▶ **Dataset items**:
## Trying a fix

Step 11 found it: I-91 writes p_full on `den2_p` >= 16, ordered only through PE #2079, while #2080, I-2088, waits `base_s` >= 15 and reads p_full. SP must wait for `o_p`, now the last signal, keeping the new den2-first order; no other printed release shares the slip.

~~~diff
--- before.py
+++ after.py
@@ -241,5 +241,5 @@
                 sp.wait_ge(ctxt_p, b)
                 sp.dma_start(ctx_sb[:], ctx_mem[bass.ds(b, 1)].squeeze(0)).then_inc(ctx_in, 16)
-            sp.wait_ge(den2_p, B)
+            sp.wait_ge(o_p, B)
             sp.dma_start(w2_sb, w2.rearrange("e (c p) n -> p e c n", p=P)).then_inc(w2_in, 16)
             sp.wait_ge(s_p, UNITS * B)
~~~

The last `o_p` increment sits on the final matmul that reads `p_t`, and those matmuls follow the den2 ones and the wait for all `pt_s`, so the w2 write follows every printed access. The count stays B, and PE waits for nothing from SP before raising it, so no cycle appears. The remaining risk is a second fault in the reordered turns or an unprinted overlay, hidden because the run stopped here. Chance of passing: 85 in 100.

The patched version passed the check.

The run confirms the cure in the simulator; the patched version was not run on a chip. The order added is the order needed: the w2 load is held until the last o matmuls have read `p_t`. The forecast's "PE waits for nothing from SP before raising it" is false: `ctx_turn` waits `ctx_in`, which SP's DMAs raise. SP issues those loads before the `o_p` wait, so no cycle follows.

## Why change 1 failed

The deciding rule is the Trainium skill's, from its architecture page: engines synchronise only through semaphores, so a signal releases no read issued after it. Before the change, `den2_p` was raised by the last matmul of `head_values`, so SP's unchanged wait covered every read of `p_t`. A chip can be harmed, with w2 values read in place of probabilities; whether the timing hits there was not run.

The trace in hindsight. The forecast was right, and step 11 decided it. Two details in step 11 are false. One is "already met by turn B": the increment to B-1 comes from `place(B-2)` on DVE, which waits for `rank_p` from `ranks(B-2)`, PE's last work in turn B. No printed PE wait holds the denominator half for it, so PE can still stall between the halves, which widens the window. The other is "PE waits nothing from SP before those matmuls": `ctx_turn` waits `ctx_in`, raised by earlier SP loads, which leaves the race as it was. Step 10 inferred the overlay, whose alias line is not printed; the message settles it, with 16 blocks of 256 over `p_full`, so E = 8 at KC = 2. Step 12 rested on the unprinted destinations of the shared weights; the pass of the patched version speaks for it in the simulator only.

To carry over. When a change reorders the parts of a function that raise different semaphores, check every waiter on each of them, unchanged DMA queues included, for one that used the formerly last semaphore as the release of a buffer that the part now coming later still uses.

▶ **What is required**:
Please make an exact copy of the lines above from the line with "sp.wait_ge(s_p, UNITS * B)" through the line with "## Why change 1 failed", both ends included.

▶ **Your response**:
             sp.wait_ge(s_p, UNITS * B)
~~~

The last `o_p` increment sits on the final matmul that reads `p_t`, and those matmuls follow the den2 ones and the wait for all `pt_s`, so the w2 write follows every printed access. The count stays B, and PE waits for nothing from SP before raising it, so no cycle appears. The remaining risk is a second fault in the reordered turns or an unprinted overlay, hidden because the run stopped here. Chance of passing: 85 in 100.

The patched version passed the check.

The run confirms the cure in the simulator; the patched version was not run on a chip. The order added is the order needed: the w2 load is held until the last o matmuls have read `p_t`. The forecast's "PE waits for nothing from SP before raising it" is false: `ctx_turn` waits `ctx_in`, which SP's DMAs raise. SP issues those loads before the `o_p` wait, so no cycle follows.

## Why change 1 failed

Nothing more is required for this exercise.